• **EXERCISE DIRECTIONS**
Search the records below for "issues" and copy every line it turns up in.

• **MATERIAL FOR THIS EXERCISE**
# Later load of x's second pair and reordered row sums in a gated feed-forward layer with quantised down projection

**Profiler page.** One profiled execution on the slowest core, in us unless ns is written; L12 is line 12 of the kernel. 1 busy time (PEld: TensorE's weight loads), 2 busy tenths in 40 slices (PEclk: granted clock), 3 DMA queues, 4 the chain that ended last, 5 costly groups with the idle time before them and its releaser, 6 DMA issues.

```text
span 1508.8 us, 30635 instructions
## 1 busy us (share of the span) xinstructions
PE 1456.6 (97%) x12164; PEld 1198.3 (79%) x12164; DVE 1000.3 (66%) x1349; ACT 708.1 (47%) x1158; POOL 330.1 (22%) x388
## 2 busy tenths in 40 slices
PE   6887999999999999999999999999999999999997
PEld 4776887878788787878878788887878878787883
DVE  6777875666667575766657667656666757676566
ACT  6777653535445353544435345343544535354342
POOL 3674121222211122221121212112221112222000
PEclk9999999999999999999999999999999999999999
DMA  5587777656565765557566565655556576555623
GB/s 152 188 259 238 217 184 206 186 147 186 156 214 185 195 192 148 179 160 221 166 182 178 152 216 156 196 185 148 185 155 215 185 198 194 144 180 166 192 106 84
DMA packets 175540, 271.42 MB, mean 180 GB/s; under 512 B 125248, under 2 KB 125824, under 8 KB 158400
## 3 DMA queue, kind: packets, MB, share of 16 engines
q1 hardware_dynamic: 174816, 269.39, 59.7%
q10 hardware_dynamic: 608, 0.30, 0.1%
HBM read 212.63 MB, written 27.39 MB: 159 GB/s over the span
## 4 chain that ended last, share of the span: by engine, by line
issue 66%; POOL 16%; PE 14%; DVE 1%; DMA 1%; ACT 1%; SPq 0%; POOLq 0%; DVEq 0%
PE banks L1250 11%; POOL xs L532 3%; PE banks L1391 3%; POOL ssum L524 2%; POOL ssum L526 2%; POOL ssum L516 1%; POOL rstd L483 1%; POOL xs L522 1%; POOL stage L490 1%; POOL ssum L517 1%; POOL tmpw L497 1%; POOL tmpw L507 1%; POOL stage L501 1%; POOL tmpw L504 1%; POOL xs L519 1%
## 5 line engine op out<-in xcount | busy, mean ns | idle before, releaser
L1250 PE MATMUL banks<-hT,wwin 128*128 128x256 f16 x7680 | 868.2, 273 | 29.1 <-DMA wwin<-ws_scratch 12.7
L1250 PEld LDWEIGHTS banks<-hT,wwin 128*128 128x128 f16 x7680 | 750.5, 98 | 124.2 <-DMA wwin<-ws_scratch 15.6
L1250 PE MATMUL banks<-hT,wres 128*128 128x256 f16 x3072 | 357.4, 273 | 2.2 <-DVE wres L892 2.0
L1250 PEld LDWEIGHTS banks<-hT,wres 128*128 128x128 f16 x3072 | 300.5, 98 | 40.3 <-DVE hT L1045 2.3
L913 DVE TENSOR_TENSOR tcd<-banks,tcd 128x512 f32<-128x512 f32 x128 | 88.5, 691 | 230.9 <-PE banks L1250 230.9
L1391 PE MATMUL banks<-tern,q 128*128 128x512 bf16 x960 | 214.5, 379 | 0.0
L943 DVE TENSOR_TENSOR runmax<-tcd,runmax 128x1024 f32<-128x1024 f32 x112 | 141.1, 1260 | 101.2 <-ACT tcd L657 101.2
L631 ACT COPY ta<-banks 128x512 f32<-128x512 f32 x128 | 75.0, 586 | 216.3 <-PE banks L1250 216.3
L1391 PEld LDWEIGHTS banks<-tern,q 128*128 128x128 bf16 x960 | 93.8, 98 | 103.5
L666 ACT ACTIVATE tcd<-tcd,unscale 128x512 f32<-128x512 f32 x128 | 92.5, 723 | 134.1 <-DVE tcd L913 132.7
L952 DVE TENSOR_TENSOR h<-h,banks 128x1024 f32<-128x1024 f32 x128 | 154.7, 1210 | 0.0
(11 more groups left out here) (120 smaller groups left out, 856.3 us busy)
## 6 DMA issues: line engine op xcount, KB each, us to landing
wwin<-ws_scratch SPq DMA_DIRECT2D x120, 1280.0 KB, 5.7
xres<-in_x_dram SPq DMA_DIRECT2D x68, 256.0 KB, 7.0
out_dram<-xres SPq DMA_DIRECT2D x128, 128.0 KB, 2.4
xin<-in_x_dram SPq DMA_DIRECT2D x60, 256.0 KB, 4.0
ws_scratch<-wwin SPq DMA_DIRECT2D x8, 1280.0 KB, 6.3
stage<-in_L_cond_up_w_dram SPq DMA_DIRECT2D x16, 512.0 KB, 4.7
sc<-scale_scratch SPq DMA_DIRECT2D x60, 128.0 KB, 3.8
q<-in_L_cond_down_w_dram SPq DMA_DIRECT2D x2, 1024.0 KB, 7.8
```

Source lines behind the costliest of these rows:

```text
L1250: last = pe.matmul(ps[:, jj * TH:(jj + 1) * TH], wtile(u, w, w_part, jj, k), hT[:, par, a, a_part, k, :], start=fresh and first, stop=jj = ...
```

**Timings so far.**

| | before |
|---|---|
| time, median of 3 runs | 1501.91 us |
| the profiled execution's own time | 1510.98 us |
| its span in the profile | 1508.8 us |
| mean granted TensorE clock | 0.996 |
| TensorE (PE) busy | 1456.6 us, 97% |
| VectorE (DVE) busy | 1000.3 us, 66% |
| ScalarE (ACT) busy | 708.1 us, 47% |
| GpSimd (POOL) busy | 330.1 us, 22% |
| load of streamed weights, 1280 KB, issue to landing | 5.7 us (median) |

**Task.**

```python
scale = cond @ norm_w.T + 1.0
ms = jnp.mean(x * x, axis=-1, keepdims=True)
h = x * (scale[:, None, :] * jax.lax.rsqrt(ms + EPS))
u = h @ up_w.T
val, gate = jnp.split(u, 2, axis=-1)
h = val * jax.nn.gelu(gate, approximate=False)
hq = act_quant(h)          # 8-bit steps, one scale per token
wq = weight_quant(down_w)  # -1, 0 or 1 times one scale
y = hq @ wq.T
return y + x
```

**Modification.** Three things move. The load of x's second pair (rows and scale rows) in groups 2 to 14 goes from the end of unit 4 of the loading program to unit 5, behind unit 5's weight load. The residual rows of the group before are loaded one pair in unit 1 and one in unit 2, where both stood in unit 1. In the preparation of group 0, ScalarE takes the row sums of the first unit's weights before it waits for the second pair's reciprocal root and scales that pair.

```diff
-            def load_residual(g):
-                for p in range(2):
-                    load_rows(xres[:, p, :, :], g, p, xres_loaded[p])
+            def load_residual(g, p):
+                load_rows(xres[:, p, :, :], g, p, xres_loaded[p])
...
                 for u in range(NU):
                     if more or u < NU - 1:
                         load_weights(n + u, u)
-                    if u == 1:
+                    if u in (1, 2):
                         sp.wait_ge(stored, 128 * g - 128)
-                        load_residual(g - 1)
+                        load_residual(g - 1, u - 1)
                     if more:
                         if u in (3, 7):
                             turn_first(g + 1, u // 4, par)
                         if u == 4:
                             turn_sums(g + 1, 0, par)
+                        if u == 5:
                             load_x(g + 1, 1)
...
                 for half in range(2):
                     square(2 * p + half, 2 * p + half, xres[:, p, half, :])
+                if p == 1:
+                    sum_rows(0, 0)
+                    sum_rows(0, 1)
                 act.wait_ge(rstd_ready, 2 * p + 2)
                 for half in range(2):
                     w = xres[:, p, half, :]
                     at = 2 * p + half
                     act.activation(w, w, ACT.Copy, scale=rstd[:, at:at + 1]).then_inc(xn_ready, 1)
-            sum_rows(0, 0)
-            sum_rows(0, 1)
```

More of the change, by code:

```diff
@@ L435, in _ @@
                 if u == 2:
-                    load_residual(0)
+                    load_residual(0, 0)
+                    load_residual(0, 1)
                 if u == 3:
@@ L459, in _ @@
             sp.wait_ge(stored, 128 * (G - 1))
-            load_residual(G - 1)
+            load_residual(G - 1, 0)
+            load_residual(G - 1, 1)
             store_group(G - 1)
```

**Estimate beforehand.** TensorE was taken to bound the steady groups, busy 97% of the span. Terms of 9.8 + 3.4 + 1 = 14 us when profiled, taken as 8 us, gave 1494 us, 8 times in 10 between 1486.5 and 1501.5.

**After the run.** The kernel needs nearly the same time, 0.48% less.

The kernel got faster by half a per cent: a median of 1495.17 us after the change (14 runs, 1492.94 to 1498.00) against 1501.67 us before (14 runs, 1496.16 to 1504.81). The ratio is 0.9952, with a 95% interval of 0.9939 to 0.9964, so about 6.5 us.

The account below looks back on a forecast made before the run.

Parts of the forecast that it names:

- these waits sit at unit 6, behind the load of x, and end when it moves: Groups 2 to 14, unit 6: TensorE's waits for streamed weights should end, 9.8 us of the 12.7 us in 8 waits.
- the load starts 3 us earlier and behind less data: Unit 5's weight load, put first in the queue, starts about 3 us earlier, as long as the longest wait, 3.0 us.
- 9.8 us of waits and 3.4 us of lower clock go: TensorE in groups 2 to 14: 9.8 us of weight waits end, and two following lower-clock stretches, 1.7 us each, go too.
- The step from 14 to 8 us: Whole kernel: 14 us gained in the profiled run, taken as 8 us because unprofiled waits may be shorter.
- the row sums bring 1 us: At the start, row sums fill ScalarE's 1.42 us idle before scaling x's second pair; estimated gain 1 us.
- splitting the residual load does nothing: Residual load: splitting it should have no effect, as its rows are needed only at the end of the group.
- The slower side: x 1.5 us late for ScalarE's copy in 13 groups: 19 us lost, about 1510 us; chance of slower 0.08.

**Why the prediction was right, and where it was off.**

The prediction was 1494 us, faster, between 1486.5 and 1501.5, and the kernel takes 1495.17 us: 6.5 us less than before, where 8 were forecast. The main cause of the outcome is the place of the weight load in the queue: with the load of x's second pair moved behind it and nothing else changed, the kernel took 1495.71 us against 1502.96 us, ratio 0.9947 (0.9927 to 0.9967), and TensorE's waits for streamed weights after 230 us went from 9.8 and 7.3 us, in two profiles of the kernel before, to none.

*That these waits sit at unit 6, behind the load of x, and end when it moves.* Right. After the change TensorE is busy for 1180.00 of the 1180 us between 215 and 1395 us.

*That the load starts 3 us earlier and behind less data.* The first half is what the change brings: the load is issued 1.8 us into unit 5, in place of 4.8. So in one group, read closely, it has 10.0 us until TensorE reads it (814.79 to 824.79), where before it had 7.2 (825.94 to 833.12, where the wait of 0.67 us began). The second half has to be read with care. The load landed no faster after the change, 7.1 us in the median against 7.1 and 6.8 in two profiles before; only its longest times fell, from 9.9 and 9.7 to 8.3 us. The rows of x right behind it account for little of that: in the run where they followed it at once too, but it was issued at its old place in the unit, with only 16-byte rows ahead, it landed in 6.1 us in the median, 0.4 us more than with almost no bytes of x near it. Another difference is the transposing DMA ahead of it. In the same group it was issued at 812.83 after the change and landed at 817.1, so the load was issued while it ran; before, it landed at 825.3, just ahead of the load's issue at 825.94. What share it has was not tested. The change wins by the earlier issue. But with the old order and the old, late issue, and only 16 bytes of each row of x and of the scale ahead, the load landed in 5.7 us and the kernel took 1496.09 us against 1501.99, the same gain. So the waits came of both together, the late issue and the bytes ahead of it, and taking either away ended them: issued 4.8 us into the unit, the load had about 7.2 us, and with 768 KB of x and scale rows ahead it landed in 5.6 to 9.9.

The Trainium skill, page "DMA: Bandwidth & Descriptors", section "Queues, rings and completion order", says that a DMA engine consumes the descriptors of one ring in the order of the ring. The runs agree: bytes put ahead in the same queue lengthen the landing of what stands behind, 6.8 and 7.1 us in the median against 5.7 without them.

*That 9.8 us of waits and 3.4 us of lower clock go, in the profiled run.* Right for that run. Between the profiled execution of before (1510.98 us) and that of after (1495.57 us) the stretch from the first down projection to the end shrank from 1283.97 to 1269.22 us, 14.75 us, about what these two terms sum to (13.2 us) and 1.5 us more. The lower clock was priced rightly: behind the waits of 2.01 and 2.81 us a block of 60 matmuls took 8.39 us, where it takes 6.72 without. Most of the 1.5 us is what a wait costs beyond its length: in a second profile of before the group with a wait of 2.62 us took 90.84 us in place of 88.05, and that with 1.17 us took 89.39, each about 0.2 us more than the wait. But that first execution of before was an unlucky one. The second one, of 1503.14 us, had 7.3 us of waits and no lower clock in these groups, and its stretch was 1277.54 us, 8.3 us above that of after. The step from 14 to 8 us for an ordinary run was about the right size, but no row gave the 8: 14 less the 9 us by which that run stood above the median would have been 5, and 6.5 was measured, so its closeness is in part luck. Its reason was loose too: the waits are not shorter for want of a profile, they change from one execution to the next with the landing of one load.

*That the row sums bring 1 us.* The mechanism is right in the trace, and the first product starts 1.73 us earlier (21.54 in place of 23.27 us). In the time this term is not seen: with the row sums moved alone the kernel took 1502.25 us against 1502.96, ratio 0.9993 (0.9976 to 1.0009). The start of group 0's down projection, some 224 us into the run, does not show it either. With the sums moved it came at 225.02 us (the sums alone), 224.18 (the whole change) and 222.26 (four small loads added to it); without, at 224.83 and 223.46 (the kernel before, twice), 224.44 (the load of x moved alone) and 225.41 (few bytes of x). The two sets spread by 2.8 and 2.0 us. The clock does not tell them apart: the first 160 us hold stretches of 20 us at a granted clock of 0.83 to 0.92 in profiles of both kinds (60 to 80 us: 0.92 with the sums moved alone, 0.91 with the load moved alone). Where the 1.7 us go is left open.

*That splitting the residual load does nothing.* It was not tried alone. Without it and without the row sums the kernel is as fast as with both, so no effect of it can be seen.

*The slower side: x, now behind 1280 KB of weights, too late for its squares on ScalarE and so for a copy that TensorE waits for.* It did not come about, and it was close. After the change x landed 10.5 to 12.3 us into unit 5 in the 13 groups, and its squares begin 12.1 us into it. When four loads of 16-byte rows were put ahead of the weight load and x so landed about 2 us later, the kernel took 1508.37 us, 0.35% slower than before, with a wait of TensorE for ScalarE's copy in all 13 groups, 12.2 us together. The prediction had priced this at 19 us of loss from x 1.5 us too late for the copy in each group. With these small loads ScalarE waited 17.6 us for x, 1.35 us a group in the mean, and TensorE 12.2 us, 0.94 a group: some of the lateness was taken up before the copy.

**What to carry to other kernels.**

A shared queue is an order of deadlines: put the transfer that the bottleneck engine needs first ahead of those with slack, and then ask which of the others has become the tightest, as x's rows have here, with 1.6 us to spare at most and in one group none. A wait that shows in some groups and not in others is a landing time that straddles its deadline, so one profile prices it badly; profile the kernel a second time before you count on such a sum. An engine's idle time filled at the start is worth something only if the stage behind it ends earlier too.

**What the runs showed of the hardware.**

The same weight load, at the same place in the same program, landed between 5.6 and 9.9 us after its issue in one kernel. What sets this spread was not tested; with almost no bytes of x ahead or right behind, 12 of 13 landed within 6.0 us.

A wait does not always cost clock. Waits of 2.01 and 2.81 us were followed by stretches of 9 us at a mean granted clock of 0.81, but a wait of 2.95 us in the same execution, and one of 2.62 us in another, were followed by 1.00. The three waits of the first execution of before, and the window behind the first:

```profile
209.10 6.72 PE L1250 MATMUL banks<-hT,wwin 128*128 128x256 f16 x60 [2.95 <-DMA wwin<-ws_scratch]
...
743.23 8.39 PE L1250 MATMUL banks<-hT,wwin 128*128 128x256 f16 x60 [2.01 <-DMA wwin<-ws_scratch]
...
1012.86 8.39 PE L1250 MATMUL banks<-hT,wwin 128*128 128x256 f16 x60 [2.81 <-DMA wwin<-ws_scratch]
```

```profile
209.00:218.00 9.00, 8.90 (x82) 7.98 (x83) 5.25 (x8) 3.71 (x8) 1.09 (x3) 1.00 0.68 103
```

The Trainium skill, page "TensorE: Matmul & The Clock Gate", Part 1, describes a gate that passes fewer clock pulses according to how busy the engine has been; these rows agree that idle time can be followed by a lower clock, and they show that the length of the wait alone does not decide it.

• **RESPONSE AREA**
**Profiler page.** One profiled execution on the slowest core, in us unless ns is written; L12 is line 12 of the kernel. 1 busy time (PEld: TensorE's weight loads), 2 busy tenths in 40 slices (PEclk: granted clock), 3 DMA queues, 4 the chain that ended last, 5 costly groups with the idle time before them and its releaser, 6 DMA issues.
## 6 DMA issues: line engine op xcount, KB each, us to landing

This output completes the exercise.